ちょっと待て…めちゃくちゃ既視感な勧誘だなおい。
「えぇ…と?ガチですか?」
「あぁ…本気だ」
この人ガチじゃん…フードで口元しか見えないけど絶対そうだ、雰囲気で物語ってる。
勧誘はまぁ、嬉しいけど…俺にはもう居場所がある。だから言うことは既に決まっている。
「すいません。私には仲間が居ますのでお断りします」
ありのままの事実を目の前の怪しい男に告げた。すると、冷えた様な空気が漂い始め…なんだろうと思い周りを見渡せば口を開けて固まる人達が居た。
矢文さんや長谷川さん…そして友三人衆も同様に固まって…血の気が引いてる…?
(あ、これ不味い)
ことの重要さに気づいた俺は汗を垂らした、目の前の存在はその気になれば俺を刹那の間に殺す事が出来る。もし…俺の推測通りマグナクラスの力を持っていたとすればほんとにやばい。
心に募る不安が大きくなっていくのを感じ、焦っていると…怪しげな男が口を開いた。
「そうか…それは残念だ。だが…諦めんぞ」
ですからホントに既視感あるしつこさはなに?その執念には驚くって…この世界の人は何故こんなに諦めの悪い人が多いのか。
「諦めないと言われましても…」
困った。出来ればパーティーに入ってるのでって言いたい…けどまだ仮だから言えねぇ…どうしよう。
「なら…その仲間ごと俺のクランに──「一体誰の許可を得て俺の仲間を引き抜きしている?」
怪しい男が言葉を繋げる前に知っている声が聞こえてきた。しかもその声にはどこか怒りが含んでいる様にも感じ、身の毛がよだつ。
「え…どうして蒼牙の貴方まで?って…えぇぇ!?な、仲間!?」
「仲間?この受験者が…?」
「うそ!?ほんとに!?」
「おいおい…まじか木崎さん…」
「木崎さん…パネェです」
あちこちで聴こえる驚愕の声…そんな事よりもリーダーさんが来た事に驚いてるんだけど…え、依頼は?終わったんですか?早いね。
「なるほど……お前の仲間か。だが規約上問題ないはずだ」
後ろを振り向き、正論を言う。
確かにそうだ。さっきも俺が言った様に規約上何も違反してない、だから困ってんだよぉぉ!!ちくしょう。

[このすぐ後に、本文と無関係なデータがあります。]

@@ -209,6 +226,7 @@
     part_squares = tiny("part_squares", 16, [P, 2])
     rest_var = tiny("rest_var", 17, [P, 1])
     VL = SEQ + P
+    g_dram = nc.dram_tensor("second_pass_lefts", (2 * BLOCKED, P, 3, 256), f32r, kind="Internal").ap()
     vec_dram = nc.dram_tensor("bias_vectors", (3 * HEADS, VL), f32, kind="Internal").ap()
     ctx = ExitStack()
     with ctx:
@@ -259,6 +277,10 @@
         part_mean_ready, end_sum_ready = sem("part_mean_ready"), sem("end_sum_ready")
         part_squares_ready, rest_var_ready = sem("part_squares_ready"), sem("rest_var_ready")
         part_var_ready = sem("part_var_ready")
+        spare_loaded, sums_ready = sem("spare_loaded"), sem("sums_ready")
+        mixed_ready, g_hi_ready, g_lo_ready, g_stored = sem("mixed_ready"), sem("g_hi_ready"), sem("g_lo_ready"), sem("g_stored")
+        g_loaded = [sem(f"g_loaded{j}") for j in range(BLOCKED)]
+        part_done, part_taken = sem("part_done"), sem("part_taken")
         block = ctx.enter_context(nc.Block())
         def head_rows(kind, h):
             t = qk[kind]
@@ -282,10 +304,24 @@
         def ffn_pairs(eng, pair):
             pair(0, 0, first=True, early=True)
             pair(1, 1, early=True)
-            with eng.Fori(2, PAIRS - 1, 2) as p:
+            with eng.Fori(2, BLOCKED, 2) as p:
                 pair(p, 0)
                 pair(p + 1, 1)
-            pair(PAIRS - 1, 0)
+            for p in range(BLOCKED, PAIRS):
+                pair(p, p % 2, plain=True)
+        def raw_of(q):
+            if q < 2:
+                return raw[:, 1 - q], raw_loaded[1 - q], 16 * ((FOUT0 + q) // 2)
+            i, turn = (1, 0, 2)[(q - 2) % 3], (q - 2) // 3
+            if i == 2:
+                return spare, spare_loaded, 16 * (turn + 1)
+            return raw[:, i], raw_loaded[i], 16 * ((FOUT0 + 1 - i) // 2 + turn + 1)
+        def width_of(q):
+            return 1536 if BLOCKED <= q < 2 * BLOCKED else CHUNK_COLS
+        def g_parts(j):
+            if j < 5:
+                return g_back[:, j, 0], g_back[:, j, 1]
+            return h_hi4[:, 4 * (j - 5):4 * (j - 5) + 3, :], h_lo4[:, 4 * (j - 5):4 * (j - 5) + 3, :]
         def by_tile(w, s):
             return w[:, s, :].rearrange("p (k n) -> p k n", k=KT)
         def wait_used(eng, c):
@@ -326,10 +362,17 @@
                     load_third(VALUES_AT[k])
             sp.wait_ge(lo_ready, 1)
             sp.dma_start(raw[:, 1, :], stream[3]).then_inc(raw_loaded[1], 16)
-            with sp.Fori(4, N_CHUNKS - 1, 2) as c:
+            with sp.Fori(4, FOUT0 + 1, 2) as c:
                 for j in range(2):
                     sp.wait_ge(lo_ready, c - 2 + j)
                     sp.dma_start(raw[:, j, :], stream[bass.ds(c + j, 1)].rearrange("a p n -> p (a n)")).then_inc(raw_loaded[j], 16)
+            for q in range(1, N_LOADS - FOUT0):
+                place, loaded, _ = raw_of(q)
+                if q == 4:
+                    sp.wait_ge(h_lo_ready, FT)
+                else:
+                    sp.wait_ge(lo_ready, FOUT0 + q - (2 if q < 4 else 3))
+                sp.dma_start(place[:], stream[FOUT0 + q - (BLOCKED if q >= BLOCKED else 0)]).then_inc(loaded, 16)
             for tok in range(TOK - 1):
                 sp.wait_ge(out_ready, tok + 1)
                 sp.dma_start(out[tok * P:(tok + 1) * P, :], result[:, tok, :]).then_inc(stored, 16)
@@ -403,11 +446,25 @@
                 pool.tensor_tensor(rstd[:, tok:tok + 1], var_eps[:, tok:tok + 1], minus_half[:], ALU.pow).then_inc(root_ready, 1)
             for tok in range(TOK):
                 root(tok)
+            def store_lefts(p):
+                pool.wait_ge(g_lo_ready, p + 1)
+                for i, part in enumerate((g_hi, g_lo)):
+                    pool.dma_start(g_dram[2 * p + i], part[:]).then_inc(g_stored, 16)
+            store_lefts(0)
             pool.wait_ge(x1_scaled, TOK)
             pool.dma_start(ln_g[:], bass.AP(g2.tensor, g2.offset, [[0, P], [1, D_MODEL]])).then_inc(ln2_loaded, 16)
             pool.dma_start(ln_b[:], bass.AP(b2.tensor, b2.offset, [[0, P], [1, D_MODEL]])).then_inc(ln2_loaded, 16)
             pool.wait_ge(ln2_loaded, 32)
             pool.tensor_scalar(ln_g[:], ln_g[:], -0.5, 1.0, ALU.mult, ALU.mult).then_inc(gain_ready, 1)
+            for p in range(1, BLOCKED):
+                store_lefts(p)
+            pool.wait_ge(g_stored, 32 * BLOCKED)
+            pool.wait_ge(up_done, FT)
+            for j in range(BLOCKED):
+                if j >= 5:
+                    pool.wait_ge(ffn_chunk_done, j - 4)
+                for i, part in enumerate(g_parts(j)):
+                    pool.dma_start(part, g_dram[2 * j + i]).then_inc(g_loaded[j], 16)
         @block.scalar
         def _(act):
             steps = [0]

「規約の問題じゃねぇ。もう智洋とはそういう付き合いだ。横は入りするな、殺すぞ」
(!?)
リーダーさんから放たれる重い殺気が怪しい男を襲う。それでも不思議とこっちは無傷…一点に絞った威圧って中々できる技じゃない。
「強くなったな……だが…俺には効かない」
付けていたフードを外し、素顔を晒した。黒く短い髪…なのは分かるけど背中越しじゃ髪しか見えん。
「なら、武力行使するまでだ」
「ほう…」
訓練所が一気に緊迫した空気へと変貌し、誰一人として動く喋る行為を禁じられたかの様な空間になった──がそれを破る存在が現れた。
「やめなさい!!」
長谷川さんの怒声が響き渡る…それと同時に矢文さんが二人の肩を掴んで一言。
「貴様ら……それ以上ここで揉め事するようなら出禁にするぞ?やるならここじゃなく第二訓練所に行ってやれ!!」
これを聞いて流石にマズいと思ったのか二人は反省した顔を浮かべて黒髪男から距離を取った。

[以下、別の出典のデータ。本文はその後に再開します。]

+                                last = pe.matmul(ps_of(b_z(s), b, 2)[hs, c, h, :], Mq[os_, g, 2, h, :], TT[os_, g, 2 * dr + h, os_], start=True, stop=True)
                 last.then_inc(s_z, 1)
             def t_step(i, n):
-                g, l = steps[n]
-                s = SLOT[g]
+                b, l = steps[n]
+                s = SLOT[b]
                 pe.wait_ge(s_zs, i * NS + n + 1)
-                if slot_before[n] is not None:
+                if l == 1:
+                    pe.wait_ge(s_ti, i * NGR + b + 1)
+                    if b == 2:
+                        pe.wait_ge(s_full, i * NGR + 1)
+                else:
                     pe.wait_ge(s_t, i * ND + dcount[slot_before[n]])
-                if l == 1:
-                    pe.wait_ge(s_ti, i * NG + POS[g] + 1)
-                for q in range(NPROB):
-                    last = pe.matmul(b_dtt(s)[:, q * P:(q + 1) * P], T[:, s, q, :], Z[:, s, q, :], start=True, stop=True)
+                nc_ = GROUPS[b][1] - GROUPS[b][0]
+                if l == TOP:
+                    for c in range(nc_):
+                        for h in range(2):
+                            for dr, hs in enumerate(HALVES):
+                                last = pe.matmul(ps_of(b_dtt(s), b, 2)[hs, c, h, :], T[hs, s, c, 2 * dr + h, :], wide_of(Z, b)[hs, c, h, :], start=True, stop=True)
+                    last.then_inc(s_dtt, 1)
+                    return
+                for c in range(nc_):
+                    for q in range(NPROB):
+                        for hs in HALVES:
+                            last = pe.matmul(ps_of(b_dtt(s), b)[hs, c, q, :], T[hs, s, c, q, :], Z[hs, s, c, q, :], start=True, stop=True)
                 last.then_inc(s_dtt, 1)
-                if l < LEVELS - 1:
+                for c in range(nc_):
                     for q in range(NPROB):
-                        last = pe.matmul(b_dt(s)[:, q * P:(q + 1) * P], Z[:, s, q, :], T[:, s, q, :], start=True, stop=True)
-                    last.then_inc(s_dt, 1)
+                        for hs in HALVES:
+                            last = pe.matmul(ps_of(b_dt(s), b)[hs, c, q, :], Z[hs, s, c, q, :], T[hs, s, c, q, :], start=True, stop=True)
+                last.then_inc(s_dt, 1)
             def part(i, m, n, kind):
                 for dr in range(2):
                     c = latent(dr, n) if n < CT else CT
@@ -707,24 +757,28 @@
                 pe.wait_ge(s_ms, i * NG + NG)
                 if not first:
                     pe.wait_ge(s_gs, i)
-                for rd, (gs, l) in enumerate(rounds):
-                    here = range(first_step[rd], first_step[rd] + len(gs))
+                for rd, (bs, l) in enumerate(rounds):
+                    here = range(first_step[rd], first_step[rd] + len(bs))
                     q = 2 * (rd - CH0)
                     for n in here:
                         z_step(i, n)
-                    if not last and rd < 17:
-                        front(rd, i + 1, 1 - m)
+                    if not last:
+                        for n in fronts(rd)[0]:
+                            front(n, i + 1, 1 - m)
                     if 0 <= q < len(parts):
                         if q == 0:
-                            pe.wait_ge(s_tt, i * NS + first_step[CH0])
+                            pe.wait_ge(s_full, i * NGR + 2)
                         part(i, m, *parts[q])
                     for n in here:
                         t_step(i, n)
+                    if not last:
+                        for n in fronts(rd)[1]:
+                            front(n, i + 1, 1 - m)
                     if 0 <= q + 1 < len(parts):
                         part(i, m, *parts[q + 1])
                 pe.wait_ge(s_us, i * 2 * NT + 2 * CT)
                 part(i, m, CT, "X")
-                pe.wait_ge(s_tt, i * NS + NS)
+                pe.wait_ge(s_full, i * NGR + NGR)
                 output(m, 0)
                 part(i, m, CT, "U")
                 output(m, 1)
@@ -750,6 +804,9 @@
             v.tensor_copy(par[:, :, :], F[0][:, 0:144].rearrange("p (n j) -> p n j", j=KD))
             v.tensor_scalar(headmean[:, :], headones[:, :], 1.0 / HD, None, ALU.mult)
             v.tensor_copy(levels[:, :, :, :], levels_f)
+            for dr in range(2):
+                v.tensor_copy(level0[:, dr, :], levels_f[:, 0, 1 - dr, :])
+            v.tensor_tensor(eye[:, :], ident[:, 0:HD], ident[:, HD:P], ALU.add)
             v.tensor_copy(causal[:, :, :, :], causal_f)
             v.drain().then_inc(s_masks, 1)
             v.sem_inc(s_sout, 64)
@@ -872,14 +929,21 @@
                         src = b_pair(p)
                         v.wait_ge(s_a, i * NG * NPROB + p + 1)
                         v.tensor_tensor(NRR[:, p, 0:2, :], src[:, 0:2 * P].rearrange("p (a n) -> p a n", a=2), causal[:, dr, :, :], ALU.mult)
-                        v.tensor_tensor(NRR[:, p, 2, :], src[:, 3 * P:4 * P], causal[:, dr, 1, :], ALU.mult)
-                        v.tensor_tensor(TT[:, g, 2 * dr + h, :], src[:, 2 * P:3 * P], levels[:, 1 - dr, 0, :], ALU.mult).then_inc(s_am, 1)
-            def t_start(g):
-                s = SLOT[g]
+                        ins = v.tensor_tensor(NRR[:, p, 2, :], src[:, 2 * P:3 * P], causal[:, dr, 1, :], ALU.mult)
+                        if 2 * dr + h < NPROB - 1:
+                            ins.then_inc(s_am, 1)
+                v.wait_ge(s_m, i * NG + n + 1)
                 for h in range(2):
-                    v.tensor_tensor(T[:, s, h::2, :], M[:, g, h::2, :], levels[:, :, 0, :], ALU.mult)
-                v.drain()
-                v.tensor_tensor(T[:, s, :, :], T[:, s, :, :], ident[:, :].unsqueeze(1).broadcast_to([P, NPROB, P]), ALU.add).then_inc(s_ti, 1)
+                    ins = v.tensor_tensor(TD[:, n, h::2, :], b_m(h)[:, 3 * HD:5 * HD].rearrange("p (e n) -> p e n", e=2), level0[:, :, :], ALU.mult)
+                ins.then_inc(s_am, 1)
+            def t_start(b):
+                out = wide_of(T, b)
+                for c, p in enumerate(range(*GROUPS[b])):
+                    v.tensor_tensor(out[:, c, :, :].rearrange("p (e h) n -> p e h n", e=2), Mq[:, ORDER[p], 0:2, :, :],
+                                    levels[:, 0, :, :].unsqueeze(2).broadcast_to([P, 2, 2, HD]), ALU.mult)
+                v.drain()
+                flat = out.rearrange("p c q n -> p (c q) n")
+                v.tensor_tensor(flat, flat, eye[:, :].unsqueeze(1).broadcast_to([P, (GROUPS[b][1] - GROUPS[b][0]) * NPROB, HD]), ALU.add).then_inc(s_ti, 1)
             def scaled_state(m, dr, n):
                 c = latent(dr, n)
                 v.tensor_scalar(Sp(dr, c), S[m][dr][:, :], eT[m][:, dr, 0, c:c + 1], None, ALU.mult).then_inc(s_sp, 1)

なんか、ずっと座ってる俺が馬鹿みたいだからその場を離れ友三人衆の所に移動する。
そして、今も四人が喋ってる間にあの男について瀬戸さんに尋ねた。
「ねぇ、瀬戸さん。あの男の人って誰なの?」
「え!?知らなかったの??」
「う…うん。ちょっと事情があって世間には疎いんだ」
「う…うそぉ…疎いってレベルじゃないと思うけど…まぁ話すね」
「あの人の名前はレオン様。この世界では知らない人は居ないって言われる程超有名人で、誰しも一度は必ず聞く言葉として世間に伝わってるぐらいすごい人!!」
そ、そんなに凄い人なのね…ごめん転移者だから許して欲しい…と心の中で謝っておく。
「そして、レオン様は世界でも五本の指に入る巨大なクラン"マイン・ボルテージ"のクランマスターにして世界で十二人しかいないSSランクの冒険者──十二神星の一柱なの!」
なるほど、この世界の頂点の一人って訳か…とんでもない人から勧誘されたなぁ…俺よく断れたなそんな人からの…自分を褒め倒したい。
「私そんなすごい人の勧誘断ってたんだね」
「そうだよ!私死んだかと思ったもん!…でも、それ以上にあの蒼牙の仲間だったのが一番の驚きなんだけどね…」
生気が奪われて空になったんじゃ無いかと思うぐらい萎んで行く瀬戸さん。
「蒼牙もそんなに凄いんだ…」
つい、思った事をボソッと呟く。
「え?凄いよ?仲間なのに知らないの?」
おっと、瀬戸さんからまたもやまじかみたいな顔で言われた。
「あはは…ごめんなさい」
「木崎さんって凄いけどどこか抜けてるよね」
なんか初めて抜けてるって言われた気がするんですけど…いやしょうがないじゃんだってこの世界来てからまだ一週間経ってないしぃ…
心の中でブツブツと言い訳をしていると、瀬戸さんがまた話してくれた。
「蒼牙は、史上最速でSランクパーティーに上がった実力派揃いのパーティーで、その連携の高さや個々の実力の高さから既にSSランクパーティーに匹敵するんじゃないのか?とまで言われてるすんっっっごい人達!」
凄い熱が入った説明に少しだけ引いてると…話し合いが終わったのかリーダーさんがこっちに不機嫌そうな顔をしながら近づいてくる…
「悪い。この後暇か?」
唐突なこの後暇か?に若干驚いた…まさか、デート?え、いや俺男なんだけど…どうやって対応すればいいんだ!?は、初めてだからわかんない!
「多分お前が思ってる事とは違う」
「あ、そうですか。心読まないでくださいよ」
ジト目でリーダーさんの顔を見つめ、ムスッと頬を膨らませた。
「兎に角、暇か?」
「はい。暇ですけど…」
「なら、第二訓練所に来い。あの馬鹿と決闘する事になった」
「はい…?」
困惑のあまり素っ頓狂な声が口から出た。